◆ **AIM OF THE EXERCISE**
Gather, from the listing beneath this task, every line holding the string "half".

◆ **INFORMATION SHOWN**
[Start of section]
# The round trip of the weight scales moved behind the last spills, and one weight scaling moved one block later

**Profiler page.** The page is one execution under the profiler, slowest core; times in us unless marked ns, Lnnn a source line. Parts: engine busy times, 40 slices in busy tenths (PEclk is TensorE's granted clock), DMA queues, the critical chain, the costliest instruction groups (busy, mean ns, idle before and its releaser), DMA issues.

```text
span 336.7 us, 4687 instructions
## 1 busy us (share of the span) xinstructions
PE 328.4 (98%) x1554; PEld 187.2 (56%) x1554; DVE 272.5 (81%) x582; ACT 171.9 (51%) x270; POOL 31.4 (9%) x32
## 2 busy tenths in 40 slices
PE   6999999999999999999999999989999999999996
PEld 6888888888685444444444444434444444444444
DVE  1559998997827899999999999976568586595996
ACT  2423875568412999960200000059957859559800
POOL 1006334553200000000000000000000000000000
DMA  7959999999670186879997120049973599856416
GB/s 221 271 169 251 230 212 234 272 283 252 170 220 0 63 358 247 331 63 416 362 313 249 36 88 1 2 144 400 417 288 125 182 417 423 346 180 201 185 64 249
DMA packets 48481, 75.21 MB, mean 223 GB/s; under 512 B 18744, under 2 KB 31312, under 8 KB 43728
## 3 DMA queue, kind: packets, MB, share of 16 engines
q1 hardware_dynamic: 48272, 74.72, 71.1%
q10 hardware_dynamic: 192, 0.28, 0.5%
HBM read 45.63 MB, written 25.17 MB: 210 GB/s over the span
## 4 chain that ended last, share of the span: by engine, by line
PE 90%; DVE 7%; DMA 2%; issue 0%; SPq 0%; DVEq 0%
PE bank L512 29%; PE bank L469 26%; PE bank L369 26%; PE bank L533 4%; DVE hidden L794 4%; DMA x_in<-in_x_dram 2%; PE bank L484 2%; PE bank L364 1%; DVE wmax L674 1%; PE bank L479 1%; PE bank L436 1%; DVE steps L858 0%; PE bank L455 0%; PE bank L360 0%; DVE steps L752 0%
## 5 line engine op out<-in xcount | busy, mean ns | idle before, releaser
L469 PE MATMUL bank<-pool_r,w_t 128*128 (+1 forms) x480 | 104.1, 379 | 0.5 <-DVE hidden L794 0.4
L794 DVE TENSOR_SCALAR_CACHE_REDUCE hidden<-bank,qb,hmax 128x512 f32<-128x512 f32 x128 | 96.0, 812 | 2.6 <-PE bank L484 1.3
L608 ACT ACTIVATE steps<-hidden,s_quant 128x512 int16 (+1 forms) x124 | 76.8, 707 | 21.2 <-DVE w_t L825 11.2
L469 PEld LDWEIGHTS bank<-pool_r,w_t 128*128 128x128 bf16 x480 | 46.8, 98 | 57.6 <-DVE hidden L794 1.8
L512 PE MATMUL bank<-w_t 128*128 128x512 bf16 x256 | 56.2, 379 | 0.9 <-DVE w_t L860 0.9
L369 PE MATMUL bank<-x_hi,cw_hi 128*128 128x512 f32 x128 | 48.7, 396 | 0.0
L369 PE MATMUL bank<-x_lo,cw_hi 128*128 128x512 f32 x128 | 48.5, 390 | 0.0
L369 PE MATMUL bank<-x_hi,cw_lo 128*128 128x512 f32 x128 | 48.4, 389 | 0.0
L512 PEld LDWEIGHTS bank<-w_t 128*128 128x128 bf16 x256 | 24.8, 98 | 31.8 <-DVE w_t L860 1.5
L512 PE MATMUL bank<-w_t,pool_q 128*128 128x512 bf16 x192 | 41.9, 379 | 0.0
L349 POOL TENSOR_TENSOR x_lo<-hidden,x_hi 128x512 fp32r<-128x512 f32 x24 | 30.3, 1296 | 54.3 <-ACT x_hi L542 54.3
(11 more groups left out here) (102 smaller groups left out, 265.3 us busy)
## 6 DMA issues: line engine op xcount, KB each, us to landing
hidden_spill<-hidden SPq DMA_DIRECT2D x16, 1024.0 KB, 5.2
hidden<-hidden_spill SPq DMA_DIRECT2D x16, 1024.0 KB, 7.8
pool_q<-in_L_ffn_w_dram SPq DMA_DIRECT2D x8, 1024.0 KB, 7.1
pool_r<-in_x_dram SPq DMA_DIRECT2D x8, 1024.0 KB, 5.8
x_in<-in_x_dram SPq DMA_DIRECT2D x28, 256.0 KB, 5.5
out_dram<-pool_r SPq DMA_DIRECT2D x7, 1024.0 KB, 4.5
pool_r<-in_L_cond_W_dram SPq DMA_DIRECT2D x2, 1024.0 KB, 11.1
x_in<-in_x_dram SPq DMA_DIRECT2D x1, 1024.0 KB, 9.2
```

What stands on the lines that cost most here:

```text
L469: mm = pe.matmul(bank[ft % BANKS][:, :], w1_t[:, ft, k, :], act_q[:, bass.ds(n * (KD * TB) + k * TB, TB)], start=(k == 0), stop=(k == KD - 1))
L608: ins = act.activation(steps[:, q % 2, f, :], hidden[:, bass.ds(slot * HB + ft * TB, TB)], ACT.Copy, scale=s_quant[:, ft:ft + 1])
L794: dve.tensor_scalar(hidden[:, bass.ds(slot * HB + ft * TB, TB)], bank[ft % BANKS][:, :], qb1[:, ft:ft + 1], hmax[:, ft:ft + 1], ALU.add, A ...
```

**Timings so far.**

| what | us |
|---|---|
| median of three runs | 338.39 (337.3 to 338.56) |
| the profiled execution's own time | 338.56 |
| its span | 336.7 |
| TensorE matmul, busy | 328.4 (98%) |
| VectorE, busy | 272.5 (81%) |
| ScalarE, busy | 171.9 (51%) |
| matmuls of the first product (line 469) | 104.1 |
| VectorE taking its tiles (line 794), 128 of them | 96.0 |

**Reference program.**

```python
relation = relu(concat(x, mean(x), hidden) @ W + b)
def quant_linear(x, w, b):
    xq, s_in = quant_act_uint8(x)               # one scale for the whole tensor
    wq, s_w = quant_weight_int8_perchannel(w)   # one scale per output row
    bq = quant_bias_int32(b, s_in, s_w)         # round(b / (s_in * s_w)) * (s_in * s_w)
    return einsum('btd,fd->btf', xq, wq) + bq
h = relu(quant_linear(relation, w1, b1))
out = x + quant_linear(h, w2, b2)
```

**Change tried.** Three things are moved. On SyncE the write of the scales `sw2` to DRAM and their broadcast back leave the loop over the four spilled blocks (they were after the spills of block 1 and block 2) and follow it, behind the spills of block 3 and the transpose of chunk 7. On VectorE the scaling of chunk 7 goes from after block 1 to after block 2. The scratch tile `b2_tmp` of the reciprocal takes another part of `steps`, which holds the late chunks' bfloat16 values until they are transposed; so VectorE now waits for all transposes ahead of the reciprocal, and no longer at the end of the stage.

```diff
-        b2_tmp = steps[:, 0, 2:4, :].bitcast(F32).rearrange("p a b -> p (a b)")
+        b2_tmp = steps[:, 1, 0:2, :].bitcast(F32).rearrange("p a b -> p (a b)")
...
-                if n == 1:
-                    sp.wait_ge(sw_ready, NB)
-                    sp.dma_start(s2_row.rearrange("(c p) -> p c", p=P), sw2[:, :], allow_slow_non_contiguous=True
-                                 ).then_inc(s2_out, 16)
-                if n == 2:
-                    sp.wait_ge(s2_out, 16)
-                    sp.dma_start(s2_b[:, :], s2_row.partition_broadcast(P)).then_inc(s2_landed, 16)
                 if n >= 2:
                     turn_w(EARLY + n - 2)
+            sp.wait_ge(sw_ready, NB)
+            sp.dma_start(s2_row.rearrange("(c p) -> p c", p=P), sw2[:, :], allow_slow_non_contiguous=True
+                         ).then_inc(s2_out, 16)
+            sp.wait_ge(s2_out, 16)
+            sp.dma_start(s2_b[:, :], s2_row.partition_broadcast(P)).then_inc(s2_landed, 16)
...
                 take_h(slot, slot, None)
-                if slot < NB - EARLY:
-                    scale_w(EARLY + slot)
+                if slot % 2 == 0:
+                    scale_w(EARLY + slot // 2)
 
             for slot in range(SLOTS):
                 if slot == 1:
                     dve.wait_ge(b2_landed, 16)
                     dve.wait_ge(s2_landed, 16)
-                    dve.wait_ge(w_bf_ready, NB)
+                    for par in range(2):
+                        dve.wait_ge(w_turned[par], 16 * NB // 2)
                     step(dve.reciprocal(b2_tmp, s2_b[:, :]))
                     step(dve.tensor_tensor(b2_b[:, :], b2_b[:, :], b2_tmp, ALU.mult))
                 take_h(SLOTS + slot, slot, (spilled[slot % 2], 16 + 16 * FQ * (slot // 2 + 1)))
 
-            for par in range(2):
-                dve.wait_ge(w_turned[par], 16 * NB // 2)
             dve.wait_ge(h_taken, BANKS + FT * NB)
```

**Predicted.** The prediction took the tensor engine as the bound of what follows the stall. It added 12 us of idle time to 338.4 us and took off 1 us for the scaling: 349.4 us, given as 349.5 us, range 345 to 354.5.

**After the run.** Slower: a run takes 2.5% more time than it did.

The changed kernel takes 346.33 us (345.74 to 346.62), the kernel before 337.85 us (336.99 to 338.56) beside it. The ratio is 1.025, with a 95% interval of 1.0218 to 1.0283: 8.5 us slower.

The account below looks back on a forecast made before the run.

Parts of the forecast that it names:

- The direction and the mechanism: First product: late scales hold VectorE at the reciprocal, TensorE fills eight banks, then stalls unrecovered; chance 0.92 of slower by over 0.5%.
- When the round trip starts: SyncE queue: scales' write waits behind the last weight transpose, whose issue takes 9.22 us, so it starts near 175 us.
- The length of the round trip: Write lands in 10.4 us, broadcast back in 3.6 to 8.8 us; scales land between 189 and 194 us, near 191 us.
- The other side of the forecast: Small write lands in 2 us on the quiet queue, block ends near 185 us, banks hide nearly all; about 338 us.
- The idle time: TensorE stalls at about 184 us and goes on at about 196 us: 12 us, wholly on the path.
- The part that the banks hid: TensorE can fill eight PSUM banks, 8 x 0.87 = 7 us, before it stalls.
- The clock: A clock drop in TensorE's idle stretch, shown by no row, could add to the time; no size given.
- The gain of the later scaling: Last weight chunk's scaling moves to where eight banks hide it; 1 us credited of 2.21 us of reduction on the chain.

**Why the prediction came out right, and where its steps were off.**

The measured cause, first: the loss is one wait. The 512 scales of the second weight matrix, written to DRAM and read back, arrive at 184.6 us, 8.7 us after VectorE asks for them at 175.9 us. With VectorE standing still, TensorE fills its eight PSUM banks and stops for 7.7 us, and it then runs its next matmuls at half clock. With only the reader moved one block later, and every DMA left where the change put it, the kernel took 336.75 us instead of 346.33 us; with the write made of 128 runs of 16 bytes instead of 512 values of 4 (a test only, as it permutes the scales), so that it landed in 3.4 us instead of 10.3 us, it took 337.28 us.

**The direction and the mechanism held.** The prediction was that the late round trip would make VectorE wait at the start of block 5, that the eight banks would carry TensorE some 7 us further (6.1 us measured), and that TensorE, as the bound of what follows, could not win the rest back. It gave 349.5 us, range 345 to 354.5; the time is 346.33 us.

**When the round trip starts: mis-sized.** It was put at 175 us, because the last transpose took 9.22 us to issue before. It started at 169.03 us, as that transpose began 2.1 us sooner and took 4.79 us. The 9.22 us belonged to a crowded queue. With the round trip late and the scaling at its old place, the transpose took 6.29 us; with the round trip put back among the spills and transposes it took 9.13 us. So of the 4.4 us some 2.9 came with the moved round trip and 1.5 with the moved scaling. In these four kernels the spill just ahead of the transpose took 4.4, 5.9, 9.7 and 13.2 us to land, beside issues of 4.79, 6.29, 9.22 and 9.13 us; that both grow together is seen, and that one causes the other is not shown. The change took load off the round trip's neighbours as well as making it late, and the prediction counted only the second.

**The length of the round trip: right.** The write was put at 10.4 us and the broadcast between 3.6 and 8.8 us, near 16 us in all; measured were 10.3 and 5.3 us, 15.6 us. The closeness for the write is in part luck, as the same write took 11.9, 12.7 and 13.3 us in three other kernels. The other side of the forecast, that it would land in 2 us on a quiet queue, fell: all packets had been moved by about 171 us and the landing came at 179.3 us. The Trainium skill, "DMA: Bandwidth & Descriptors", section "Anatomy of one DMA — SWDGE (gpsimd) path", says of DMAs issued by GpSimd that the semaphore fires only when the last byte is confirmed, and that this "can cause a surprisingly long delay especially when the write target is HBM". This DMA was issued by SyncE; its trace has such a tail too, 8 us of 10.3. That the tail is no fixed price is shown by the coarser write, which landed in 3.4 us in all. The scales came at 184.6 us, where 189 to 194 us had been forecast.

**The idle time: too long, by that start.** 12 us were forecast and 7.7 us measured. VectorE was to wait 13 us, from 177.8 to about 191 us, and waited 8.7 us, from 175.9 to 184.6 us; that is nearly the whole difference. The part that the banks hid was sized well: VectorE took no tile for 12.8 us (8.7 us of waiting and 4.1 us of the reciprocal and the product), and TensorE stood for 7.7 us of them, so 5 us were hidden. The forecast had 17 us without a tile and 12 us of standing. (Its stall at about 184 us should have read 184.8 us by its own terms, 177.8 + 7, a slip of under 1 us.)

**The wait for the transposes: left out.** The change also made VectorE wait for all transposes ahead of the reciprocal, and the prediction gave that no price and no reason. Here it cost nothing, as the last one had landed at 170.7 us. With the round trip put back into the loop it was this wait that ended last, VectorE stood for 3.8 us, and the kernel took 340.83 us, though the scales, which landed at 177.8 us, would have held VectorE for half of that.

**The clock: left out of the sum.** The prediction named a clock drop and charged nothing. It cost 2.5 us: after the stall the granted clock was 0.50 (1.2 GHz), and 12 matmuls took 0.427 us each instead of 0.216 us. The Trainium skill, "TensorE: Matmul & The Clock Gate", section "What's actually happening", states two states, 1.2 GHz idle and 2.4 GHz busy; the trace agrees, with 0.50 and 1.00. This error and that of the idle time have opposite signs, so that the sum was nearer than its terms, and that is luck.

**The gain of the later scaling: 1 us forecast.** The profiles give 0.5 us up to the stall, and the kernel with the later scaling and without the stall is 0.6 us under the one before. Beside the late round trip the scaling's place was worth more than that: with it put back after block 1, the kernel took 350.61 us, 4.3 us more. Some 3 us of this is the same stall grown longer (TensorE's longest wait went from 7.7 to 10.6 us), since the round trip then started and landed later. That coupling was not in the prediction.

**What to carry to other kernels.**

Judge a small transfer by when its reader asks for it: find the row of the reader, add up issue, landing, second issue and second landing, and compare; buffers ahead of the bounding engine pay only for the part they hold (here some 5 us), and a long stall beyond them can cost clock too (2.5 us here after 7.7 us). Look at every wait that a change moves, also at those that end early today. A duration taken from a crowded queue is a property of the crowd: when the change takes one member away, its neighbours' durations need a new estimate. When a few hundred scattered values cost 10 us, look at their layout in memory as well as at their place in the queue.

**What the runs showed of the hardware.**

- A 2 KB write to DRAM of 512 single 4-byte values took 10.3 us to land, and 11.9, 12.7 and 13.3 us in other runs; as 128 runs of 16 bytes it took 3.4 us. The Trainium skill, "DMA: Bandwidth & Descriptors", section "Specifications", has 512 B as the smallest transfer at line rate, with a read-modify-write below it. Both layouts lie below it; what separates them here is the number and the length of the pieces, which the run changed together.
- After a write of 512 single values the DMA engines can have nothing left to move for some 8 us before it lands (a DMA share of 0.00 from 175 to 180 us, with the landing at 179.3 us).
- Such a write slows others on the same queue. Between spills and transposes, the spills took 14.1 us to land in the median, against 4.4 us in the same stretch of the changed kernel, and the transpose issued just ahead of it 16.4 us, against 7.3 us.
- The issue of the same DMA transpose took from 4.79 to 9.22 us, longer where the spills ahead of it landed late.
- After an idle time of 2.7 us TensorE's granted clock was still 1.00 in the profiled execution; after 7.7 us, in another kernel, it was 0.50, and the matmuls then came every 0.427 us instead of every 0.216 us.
[End of section]
◆ **WRITTEN SOLUTION**
The measured cause, first: the loss is one wait. The 512 scales of the second weight matrix, written to DRAM and read back, arrive at 184.6 us, 8.7 us after VectorE asks for them at 175.9 us. With VectorE standing still, TensorE fills its eight PSUM banks and stops for 7.7 us, and it then runs its next matmuls at half clock. With only the reader moved one block later, and every DMA left where the change put it, the kernel took 336.75 us instead of 346.33 us; with the write made of 128 runs of 16 bytes instead of 512 values of 4 (a test only, as it permutes the scales), so that it landed in 3.4 us instead of 10.3 us, it took 337.28 us.
**The wait for the transposes: left out.** The change also made VectorE wait for all transposes ahead of the reciprocal, and the prediction gave that no price and no reason. Here it cost nothing, as the last one had landed at 170.7 us. With the round trip put back into the loop it was this wait that ended last, VectorE stood for 3.8 us, and the kernel took 340.83 us, though the scales, which landed at 177.8 us, would have held VectorE for half of that.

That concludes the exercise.